Since the transaction ordering process in Ethereum 2.0 will be the same as the current PoW Ethereum, we have reason to believe that MEV opportunities will still exist in Ethereum 2.0.

Ethereum will soon transition from PoW to PoS consensus protocol. Developers have been working on this transition for several years and it is being done in multiple steps. The first step was the launch of the beacon chain in December 2020. The beacon chain is now live and at the time of writing, there are more than 160,000 validators on the beacon chain, equivalent to about 5 million ETH staked.

The second step, the "big merger", may occur in early 2022. Although there are still many details to be resolved beyond this step, enough details have been resolved about PoS Ethereum (ie eth2) that we can infer the maximum extractable value (MEV, Maximal Extractable Value, formerly known as "miner extractable value") in eth2.

In this article, we will study transaction ordering in eth2 and analyze the increase in validator benefits brought about by MEV value extraction. We find that MEV will significantly increase the rewards received by validators, but it may also increase the inequality between eth2 participants . We will also discuss qualitative aspects of MEV in eth2, such as the potential dynamics between the largest stakeholders such as exchanges and validator pools (i.e. staking pools).

This article was co-authored by Alex Obadia and Taarush Vemulapalli. The full analysis document can be found at: https://github.com/flashbots/eth2-research ‍

01. Overview of eth2

Currently, Ethereum consensus is achieved by miners running mining hardware that is optimized to better solve PoW challenges. The transition from PoW consensus to PoS consensus means that the Ethereum network will be protected by validators (rather than miners). Each validator node needs to stake a deposit of 32 ETH and reach a consensus on the state of the beacon chain through voting. There is an economic incentive for validators to do this, that is, the good behavior of the validator will be rewarded, and offline or malicious behavior will be punished (confiscation).

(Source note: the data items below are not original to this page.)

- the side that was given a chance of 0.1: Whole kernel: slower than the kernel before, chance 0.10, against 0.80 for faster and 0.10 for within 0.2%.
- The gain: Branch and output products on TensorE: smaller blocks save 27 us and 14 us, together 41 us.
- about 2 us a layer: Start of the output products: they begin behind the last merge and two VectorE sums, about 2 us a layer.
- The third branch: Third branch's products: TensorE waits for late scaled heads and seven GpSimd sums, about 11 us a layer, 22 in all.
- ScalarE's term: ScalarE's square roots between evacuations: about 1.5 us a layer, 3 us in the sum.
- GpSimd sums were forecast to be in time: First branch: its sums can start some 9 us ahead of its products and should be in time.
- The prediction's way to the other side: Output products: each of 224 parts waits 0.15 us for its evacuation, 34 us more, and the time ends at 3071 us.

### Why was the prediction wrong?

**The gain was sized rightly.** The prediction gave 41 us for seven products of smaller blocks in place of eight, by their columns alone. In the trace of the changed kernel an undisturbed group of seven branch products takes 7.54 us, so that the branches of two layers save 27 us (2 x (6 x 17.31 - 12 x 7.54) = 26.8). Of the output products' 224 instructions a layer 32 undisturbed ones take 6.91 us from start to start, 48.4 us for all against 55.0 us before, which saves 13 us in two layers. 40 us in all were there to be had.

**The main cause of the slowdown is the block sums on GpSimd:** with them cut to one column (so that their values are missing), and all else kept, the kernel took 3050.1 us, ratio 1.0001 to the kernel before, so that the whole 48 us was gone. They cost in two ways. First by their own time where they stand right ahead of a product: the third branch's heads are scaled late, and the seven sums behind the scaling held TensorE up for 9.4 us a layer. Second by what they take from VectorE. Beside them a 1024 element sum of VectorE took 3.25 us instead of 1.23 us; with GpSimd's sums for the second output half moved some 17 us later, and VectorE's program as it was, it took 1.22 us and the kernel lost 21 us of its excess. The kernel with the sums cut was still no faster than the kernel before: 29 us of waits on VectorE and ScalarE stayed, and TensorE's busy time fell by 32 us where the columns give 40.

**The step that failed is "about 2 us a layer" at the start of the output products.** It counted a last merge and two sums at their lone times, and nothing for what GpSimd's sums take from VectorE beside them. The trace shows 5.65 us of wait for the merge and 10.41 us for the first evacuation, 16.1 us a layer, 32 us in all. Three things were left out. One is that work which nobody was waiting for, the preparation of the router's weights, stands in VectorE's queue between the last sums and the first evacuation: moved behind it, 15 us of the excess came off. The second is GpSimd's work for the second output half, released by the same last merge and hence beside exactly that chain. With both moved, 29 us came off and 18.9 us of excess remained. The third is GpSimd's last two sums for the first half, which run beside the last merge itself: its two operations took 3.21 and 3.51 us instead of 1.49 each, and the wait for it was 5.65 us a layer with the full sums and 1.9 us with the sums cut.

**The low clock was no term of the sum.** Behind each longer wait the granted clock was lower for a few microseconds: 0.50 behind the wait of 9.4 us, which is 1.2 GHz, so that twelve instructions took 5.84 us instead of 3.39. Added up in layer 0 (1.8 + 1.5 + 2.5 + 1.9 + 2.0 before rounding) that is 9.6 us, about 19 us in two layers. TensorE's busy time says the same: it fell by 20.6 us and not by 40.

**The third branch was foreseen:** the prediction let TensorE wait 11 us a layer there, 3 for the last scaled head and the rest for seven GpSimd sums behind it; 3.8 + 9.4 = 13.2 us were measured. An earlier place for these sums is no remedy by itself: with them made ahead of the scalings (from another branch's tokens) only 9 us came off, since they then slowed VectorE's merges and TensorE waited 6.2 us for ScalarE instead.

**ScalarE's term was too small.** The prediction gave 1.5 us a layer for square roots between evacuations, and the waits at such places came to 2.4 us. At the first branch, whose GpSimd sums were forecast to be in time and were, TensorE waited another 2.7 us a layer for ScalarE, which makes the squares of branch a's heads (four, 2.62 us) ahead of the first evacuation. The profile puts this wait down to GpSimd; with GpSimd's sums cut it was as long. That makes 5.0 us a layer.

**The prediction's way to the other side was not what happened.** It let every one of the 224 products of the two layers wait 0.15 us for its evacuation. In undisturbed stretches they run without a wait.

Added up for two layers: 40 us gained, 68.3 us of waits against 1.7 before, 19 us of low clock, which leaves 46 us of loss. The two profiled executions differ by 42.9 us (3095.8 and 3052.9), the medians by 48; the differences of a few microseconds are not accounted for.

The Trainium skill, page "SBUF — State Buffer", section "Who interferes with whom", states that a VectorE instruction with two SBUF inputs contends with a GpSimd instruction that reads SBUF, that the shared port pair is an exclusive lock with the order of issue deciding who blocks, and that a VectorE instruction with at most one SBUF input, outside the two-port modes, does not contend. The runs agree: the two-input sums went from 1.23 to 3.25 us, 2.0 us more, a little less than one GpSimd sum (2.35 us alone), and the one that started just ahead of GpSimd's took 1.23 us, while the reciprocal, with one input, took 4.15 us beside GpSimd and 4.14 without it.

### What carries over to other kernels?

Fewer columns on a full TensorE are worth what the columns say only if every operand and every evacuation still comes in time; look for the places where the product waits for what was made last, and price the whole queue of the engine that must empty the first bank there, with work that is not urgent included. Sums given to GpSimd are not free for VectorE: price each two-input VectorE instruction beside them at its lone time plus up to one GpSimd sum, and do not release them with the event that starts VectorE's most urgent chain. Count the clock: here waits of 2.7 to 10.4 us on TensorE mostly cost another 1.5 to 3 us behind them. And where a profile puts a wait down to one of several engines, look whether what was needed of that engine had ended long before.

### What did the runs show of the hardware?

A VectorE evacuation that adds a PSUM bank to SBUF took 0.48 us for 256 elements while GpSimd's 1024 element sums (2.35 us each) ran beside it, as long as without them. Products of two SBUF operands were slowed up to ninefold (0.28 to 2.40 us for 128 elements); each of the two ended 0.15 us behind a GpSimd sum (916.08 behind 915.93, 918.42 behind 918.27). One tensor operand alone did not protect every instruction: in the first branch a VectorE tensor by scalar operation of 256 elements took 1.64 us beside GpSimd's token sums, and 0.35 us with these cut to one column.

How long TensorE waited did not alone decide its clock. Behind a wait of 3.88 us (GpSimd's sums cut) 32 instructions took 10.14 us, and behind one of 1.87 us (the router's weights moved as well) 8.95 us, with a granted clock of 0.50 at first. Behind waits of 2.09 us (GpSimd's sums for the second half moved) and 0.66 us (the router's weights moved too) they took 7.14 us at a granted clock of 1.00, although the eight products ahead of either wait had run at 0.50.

Currently, the beacon chain runs in parallel with the eth1 chain, and the beacon chain has been running successfully since December 2020. The "big merge" will merge the beacon chain with the current eth1 chain. In this article, we will use " eth1 " to refer to the Ethereum execution engine that contains blocks and transactions; " beacon chain " to refer to eth2's new underlying PoS consensus mechanism; and " eth2 " to refer to the merged Ethereum authoritative chain, which includes the eth1 execution engine and the beacon chain used to achieve consensus .

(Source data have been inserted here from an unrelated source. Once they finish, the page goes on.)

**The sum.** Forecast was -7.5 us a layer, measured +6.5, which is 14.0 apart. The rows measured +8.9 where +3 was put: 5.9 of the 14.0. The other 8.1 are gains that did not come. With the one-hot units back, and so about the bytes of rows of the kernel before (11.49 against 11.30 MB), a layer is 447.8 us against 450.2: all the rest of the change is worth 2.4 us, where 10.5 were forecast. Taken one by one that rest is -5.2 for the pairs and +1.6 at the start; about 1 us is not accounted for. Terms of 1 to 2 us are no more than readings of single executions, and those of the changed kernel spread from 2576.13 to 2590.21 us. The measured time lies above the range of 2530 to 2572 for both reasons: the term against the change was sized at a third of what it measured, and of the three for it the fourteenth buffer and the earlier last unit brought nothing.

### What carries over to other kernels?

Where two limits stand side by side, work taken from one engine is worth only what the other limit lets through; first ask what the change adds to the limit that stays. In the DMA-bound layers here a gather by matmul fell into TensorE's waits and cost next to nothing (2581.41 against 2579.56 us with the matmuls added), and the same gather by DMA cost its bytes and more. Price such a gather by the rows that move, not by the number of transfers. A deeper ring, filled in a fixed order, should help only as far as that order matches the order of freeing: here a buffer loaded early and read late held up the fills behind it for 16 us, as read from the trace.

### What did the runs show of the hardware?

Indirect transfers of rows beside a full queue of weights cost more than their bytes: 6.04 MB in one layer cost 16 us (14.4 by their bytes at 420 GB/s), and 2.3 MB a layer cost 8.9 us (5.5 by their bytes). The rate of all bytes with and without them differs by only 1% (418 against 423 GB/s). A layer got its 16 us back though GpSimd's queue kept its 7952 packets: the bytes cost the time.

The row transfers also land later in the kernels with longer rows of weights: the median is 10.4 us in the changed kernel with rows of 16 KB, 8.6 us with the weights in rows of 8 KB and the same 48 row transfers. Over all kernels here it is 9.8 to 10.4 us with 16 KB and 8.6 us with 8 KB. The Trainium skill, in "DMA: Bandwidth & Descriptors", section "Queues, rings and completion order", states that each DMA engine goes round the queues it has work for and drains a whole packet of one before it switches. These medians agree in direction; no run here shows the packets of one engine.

eth2 reaches consensus in increments of 6.4 minutes (called an epoch). Each epoch contains 32 slots, each slot lasts 12 seconds, and each slot represents a chance for a block to be added to the beacon chain. Under normal operation, each slot will produce a block, but reasons such as validators being offline may cause some slots to produce 0 blocks.

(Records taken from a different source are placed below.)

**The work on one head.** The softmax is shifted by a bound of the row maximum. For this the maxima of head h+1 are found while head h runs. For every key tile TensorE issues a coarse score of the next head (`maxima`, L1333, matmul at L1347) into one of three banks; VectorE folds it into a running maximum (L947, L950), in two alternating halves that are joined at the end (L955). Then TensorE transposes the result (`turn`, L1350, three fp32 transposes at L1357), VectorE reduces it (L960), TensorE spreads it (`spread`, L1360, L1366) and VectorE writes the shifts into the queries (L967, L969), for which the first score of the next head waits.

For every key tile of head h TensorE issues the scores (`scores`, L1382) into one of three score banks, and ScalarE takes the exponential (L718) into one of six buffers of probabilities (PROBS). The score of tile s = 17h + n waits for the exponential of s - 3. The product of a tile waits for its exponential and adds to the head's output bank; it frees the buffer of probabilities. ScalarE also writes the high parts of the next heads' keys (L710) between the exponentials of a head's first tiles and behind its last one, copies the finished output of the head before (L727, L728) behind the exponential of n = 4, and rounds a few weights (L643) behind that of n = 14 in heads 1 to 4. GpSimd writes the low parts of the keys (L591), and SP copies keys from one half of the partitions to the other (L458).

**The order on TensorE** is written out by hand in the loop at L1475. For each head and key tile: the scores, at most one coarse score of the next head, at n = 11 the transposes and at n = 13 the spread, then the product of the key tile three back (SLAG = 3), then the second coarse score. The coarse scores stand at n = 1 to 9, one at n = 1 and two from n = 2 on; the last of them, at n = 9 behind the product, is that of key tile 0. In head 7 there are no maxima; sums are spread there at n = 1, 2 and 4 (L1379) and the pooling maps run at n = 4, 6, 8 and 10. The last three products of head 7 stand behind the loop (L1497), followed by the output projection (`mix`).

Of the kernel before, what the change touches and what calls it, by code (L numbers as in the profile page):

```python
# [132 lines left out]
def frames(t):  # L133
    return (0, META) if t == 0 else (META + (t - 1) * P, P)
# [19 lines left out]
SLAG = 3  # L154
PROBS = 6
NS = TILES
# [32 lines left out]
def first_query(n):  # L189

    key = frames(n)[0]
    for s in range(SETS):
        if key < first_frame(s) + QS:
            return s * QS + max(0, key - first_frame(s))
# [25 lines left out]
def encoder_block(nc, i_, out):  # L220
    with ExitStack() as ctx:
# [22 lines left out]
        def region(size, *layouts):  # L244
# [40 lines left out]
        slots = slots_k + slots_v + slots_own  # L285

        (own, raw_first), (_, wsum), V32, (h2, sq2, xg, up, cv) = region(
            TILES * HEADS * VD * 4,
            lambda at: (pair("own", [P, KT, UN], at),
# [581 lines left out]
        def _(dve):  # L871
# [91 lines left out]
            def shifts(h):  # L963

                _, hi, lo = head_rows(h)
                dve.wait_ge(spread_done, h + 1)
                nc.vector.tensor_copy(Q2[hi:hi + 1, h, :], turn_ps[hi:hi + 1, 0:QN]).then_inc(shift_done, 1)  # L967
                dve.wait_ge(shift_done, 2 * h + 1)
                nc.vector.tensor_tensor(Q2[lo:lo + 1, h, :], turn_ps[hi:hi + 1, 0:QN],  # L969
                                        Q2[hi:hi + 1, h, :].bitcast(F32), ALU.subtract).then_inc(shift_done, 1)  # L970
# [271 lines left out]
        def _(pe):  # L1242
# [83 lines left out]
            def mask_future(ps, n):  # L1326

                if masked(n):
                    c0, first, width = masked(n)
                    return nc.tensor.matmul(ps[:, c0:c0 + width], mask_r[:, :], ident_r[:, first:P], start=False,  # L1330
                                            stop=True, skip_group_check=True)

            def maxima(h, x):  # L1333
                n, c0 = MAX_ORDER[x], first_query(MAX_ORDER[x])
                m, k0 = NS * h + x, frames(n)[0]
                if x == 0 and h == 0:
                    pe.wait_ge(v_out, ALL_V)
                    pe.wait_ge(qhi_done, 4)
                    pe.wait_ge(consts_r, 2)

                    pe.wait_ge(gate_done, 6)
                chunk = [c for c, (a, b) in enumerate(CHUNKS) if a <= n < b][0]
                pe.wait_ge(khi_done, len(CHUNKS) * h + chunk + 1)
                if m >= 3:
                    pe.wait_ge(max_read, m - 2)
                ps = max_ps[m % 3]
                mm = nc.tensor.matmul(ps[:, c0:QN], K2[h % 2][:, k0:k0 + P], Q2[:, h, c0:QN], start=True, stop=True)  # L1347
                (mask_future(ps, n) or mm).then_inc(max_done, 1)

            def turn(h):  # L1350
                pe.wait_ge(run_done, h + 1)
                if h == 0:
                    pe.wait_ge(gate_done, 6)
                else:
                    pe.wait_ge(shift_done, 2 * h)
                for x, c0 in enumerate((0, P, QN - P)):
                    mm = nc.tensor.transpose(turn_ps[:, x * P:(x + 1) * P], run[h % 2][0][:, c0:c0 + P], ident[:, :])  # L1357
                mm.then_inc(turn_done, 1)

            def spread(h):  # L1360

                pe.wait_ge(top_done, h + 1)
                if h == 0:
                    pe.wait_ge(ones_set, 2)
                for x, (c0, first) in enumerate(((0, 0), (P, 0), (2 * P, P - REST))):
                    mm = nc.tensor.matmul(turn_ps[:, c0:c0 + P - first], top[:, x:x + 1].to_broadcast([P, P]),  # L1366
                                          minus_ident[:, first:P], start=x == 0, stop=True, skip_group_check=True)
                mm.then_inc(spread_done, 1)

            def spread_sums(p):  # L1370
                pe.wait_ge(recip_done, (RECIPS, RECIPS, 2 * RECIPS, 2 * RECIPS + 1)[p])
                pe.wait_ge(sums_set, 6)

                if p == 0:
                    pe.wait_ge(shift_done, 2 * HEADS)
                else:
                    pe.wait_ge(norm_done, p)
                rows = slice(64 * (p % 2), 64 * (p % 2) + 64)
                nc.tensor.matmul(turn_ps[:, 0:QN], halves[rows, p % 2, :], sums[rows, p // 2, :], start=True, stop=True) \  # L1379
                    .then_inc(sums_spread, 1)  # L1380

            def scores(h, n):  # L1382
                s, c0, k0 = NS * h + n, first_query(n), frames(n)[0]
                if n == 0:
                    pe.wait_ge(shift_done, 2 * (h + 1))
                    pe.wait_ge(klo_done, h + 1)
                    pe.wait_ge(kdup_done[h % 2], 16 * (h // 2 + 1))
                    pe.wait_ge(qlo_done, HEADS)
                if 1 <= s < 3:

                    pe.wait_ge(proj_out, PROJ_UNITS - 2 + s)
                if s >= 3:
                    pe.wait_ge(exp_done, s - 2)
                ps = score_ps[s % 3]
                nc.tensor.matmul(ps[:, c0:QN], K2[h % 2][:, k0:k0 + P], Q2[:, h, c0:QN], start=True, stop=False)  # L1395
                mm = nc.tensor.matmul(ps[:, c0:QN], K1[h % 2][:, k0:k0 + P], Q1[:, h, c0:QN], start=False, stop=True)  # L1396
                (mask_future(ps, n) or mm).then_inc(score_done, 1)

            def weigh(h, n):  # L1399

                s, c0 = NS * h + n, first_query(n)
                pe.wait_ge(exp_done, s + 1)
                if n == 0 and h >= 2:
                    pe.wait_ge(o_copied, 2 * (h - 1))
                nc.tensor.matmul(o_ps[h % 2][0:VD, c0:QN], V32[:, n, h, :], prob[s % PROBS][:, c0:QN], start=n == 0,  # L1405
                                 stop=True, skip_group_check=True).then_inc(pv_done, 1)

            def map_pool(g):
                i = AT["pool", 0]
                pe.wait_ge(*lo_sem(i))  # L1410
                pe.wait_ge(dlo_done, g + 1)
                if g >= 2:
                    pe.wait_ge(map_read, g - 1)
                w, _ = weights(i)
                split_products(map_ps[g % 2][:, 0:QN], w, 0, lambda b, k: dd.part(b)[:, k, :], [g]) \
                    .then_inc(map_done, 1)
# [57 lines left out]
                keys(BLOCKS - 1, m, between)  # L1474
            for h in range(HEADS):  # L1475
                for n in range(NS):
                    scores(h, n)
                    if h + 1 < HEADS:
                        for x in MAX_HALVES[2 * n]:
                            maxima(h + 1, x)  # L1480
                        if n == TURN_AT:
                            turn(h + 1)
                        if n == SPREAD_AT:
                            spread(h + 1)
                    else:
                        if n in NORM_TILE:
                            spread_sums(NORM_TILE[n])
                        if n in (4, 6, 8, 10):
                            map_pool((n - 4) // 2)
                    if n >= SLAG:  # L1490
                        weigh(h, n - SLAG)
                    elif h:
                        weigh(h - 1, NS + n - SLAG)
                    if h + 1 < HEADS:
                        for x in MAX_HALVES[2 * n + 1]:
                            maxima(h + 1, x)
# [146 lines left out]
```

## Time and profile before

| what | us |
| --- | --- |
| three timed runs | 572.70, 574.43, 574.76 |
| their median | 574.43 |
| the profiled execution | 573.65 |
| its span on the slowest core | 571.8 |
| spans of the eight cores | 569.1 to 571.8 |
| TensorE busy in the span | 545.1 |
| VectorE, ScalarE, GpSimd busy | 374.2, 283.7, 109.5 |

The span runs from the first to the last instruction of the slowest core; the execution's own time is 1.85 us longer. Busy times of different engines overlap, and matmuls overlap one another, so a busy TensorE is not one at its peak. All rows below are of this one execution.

For each epoch, all validators are pseudo-randomly assigned to propose blocks or attest to blocks proposed by other validators . The validator who proposes a block is called a " proposer " and the validator who attests a block is called a " certifier ". There will be only one proposer and multiple attesters during each slot, and these attesters will be responsible for attesting all the information in the block, including data from eth1 and data from the beacon chain. Attesters are rewarded by correctly voting on the current values ​​of "three aspects" of the beacon chain: the head of the blockchain (i.e. the top block), the attested checkpoint, and the finalized checkpoint.

Note: The last slot of each epoch is called a checkpoint. When two consecutive epochs are justified, the previous epoch can be considered finalized. For details, please refer to: Ethereum 2.0: How to achieve finality?

02. MEV in eth2

MEV (Maximum Extractable Value) is the total possible value that a block proposer can obtain by reordering, censoring, or jamming transactions in their proposed block . To understand transaction ordering in eth2, let’s first look at the inner workings of the software used to order transactions (i.e., the eth2 client).

1. eth2 client

Since eth2 is essentially two chains merged together (ie, eth1 chain and beacon chain), it is not surprising that the eth2 client consists of two "sub-clients": one is the execution engine client and the other is the consensus client. It is worth noting that the current PoW Ethereum client (ie, eth1 client ) will continue to exist in eth2 and run with the beacon client , with different divisions of labor.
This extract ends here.